Exercise material »
####

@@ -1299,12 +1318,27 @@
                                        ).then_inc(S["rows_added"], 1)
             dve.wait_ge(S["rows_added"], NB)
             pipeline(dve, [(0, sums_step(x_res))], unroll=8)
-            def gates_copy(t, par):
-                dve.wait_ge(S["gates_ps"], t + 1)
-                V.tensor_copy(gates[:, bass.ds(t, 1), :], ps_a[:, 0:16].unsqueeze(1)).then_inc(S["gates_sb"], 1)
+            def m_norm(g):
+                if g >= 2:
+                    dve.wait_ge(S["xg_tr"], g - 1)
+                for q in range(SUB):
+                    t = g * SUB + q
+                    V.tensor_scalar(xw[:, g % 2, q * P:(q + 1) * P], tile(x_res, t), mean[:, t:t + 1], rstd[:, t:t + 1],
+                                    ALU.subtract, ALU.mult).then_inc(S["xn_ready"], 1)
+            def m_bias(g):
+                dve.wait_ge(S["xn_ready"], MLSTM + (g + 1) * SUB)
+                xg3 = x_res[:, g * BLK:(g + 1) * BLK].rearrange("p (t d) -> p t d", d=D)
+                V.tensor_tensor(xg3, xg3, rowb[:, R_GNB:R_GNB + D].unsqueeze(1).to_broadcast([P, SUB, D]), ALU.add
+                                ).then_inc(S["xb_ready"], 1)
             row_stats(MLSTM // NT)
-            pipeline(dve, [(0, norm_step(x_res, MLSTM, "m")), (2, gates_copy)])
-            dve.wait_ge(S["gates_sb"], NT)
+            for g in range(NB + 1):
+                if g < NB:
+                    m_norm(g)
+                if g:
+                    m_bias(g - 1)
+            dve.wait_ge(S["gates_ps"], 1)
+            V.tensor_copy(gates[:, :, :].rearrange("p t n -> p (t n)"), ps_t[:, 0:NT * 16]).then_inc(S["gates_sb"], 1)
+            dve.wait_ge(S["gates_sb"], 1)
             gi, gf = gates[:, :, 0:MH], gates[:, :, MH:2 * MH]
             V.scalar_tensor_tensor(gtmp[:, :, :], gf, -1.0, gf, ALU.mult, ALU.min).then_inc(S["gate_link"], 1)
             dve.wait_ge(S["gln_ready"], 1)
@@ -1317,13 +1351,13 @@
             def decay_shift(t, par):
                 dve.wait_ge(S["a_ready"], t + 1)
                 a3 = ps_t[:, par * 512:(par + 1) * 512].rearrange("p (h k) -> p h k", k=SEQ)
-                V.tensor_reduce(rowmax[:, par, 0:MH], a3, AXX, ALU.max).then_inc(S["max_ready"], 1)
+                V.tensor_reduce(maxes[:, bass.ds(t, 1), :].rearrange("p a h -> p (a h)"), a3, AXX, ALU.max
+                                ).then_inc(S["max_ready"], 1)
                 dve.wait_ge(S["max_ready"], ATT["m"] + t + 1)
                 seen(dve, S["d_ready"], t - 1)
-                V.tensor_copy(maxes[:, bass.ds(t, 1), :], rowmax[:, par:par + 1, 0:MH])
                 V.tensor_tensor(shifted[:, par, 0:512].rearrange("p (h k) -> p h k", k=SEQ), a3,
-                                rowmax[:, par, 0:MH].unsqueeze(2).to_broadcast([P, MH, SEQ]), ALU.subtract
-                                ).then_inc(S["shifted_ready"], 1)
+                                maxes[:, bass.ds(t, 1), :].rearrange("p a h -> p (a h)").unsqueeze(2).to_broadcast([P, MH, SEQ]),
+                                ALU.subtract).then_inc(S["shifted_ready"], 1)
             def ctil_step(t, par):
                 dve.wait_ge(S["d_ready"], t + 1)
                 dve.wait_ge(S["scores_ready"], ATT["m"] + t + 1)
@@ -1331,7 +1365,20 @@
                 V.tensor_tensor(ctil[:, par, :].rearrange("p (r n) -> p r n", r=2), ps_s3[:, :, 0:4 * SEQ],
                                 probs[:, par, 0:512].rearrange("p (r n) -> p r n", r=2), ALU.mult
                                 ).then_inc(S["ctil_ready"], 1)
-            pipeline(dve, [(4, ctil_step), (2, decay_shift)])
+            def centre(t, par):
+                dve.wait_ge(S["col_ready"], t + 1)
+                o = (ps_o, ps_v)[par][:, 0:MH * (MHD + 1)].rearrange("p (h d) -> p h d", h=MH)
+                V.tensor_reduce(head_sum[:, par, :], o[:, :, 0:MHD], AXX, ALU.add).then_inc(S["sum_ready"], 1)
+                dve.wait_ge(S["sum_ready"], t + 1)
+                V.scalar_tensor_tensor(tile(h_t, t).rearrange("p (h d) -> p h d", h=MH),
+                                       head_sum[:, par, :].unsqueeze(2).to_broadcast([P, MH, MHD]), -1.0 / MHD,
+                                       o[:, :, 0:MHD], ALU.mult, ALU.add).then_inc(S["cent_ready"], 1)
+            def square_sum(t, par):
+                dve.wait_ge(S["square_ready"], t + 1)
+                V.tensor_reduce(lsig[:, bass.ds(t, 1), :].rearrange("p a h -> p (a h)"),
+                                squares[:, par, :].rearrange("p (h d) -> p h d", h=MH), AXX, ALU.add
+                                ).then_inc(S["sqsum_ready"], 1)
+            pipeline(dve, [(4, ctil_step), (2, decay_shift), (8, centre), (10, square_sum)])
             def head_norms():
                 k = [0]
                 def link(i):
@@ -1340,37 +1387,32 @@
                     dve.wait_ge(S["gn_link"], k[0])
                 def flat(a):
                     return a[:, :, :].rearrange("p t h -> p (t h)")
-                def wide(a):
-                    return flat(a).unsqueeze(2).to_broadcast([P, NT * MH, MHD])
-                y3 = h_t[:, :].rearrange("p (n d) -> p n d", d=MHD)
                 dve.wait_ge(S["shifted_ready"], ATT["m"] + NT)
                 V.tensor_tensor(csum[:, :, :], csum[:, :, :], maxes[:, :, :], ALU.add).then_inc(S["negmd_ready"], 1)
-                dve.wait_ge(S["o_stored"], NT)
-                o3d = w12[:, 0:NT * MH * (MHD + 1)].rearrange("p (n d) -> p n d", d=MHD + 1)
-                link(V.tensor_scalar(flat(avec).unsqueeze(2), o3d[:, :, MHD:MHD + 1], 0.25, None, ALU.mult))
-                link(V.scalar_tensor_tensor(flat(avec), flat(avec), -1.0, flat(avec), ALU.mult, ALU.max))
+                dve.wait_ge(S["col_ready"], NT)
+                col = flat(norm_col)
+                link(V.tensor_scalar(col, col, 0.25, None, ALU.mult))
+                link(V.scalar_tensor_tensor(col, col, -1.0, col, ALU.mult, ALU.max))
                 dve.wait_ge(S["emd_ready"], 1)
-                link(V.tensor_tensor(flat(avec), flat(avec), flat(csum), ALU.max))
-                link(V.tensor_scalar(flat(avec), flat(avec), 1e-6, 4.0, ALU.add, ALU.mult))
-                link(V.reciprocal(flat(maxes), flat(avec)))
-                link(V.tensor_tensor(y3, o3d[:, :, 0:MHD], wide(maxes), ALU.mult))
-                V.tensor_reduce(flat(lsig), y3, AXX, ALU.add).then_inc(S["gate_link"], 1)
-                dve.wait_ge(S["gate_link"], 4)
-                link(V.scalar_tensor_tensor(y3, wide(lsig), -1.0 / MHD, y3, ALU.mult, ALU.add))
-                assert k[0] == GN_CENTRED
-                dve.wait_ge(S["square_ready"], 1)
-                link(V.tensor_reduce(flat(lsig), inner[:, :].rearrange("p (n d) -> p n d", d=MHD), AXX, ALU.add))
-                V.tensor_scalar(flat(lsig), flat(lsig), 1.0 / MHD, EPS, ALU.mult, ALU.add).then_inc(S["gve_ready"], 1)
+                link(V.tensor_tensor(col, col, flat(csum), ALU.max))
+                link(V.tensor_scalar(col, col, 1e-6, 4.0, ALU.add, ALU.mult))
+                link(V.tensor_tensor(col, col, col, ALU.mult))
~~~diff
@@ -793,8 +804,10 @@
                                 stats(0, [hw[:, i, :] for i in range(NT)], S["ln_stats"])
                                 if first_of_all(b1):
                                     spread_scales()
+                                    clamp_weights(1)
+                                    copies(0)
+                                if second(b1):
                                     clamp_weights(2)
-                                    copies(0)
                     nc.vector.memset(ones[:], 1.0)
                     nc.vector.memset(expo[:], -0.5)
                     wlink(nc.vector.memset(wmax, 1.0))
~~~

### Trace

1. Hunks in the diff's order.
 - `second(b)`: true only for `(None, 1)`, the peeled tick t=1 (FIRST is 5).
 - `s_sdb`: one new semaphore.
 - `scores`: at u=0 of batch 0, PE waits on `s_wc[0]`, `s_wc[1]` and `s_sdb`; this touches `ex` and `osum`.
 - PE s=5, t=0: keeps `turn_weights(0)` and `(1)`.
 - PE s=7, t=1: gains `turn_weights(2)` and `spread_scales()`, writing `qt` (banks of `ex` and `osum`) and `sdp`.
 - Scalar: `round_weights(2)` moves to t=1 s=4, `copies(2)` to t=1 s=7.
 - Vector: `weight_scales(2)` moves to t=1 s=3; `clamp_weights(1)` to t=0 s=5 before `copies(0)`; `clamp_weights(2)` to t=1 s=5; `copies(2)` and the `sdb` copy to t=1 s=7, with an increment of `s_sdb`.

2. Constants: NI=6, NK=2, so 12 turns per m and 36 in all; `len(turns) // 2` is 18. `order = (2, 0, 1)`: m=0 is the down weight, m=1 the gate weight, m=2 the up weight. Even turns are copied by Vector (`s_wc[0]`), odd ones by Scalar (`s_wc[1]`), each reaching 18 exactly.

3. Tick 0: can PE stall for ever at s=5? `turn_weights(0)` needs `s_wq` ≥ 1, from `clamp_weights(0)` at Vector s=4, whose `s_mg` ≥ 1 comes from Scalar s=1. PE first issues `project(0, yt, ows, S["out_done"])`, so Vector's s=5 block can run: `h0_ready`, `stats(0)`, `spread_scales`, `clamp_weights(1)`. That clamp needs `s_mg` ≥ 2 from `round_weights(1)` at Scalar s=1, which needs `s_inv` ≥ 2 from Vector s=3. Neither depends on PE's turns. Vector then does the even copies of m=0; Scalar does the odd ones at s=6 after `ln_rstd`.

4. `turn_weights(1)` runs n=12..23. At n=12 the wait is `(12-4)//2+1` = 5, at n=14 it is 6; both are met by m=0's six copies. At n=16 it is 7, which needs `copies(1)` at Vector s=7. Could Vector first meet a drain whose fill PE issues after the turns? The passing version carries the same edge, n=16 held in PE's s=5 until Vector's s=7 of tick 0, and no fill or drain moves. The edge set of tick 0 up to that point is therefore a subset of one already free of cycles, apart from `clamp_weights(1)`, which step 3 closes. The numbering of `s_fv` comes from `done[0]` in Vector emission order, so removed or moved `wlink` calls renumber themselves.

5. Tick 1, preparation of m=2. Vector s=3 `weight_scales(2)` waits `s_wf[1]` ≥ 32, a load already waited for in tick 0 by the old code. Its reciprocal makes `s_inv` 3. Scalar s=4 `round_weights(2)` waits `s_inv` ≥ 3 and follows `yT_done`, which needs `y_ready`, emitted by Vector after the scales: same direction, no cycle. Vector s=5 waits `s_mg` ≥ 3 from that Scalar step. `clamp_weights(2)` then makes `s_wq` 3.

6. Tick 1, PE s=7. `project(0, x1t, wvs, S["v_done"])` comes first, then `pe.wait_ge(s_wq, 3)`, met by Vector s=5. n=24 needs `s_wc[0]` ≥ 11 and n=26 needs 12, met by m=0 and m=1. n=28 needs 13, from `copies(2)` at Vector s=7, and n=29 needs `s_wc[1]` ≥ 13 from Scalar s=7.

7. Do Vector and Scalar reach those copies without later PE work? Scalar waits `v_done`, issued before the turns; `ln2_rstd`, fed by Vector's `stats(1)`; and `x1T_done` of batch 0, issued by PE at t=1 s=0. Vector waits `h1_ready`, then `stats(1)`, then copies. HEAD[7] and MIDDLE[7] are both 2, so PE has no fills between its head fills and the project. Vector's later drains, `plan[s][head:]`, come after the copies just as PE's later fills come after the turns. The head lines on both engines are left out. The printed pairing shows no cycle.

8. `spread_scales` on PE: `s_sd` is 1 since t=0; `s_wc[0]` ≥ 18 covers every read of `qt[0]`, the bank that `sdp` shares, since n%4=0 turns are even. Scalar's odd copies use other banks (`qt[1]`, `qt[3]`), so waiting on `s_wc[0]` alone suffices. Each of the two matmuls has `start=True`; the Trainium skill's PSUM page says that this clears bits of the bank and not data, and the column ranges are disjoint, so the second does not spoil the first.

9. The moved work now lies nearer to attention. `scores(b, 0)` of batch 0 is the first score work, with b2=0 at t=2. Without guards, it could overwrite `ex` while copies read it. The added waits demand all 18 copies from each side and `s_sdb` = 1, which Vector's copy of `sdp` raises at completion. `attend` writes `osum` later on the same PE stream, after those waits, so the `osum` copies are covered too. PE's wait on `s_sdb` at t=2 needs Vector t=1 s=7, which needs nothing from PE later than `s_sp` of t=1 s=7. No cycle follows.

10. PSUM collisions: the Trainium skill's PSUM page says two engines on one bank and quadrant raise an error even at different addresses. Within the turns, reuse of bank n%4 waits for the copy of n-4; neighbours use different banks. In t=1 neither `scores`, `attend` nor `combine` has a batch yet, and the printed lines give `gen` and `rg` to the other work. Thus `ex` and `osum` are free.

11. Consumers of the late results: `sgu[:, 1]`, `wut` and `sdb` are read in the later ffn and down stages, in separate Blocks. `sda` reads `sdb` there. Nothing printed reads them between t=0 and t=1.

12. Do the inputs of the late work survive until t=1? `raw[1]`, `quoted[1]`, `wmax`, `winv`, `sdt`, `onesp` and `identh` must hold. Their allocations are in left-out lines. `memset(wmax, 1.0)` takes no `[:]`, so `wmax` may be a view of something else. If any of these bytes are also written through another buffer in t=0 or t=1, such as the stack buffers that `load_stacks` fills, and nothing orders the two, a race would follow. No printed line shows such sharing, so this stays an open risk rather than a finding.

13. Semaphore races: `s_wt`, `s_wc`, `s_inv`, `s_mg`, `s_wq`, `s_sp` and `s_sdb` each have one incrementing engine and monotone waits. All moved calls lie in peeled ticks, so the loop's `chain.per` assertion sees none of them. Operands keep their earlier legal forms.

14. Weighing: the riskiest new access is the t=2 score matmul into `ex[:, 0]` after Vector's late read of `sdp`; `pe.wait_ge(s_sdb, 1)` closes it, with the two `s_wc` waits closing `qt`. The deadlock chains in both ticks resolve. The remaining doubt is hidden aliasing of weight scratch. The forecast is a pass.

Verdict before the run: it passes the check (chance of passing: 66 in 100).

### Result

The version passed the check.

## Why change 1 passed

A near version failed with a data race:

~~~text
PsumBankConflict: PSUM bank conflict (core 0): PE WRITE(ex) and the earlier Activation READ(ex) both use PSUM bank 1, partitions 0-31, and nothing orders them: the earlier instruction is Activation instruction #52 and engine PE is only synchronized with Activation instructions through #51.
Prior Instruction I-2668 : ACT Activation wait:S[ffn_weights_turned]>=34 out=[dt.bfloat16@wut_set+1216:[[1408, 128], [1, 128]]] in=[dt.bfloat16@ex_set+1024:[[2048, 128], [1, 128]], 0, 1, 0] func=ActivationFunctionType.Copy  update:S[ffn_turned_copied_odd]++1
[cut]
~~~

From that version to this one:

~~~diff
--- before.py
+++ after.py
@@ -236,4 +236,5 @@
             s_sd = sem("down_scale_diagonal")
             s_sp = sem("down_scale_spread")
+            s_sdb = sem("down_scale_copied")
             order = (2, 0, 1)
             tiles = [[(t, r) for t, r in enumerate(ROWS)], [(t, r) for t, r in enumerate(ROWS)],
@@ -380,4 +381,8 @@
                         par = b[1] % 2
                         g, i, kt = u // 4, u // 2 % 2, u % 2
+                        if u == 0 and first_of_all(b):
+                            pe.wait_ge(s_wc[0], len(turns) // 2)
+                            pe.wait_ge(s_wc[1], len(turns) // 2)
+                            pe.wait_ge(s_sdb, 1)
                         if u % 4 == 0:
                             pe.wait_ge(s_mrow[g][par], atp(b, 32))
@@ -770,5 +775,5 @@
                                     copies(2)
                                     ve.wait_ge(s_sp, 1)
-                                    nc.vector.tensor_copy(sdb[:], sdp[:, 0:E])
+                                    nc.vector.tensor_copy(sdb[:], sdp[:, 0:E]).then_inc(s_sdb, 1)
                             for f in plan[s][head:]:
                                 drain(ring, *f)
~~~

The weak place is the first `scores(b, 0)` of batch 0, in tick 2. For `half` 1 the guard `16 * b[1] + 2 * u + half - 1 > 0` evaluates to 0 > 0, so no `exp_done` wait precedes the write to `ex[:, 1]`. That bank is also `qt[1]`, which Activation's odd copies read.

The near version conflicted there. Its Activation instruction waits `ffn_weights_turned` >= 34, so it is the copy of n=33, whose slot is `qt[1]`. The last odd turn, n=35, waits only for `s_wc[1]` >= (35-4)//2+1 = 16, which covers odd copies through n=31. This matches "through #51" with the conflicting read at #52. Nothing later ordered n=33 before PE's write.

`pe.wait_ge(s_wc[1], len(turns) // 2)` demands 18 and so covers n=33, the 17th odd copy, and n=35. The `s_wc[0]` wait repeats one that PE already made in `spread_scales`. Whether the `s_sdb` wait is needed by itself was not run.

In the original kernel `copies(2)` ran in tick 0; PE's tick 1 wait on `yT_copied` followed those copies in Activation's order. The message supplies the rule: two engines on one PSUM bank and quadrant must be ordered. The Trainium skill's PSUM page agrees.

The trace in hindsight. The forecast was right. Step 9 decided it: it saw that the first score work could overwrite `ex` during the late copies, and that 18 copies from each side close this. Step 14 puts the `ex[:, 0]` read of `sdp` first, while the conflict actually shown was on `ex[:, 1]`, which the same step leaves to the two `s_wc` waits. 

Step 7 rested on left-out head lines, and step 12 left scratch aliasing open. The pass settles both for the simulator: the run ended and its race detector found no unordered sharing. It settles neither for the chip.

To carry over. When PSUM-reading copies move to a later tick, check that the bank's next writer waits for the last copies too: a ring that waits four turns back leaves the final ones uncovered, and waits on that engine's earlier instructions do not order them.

####

Exercise goal »
Your answer should consist of the lines from the line with "10. PSUM collisions: the" to the line with "11. Consumers of" above, repeated exactly, both ends included.

Task response »
10. PSUM collisions: the Trainium skill's PSUM page says two engines on one bank and quadrant raise an error even at different addresses. Within the turns, reuse of bank n%4 waits for the copy of n-4; neighbours use different banks. In t=1 neither `scores`, `attend` nor `combine` has a batch yet, and the printed lines give `gen` and `rg` to the other work. Thus `ex` and `osum` are free.

11. Consumers of the late results: `sgu[:, 1]`, `wut` and `sdb` are read in the later ffn and down stages, in separate Blocks. `sda` reads `sdb` there. Nothing printed reads them between t=0 and t=1.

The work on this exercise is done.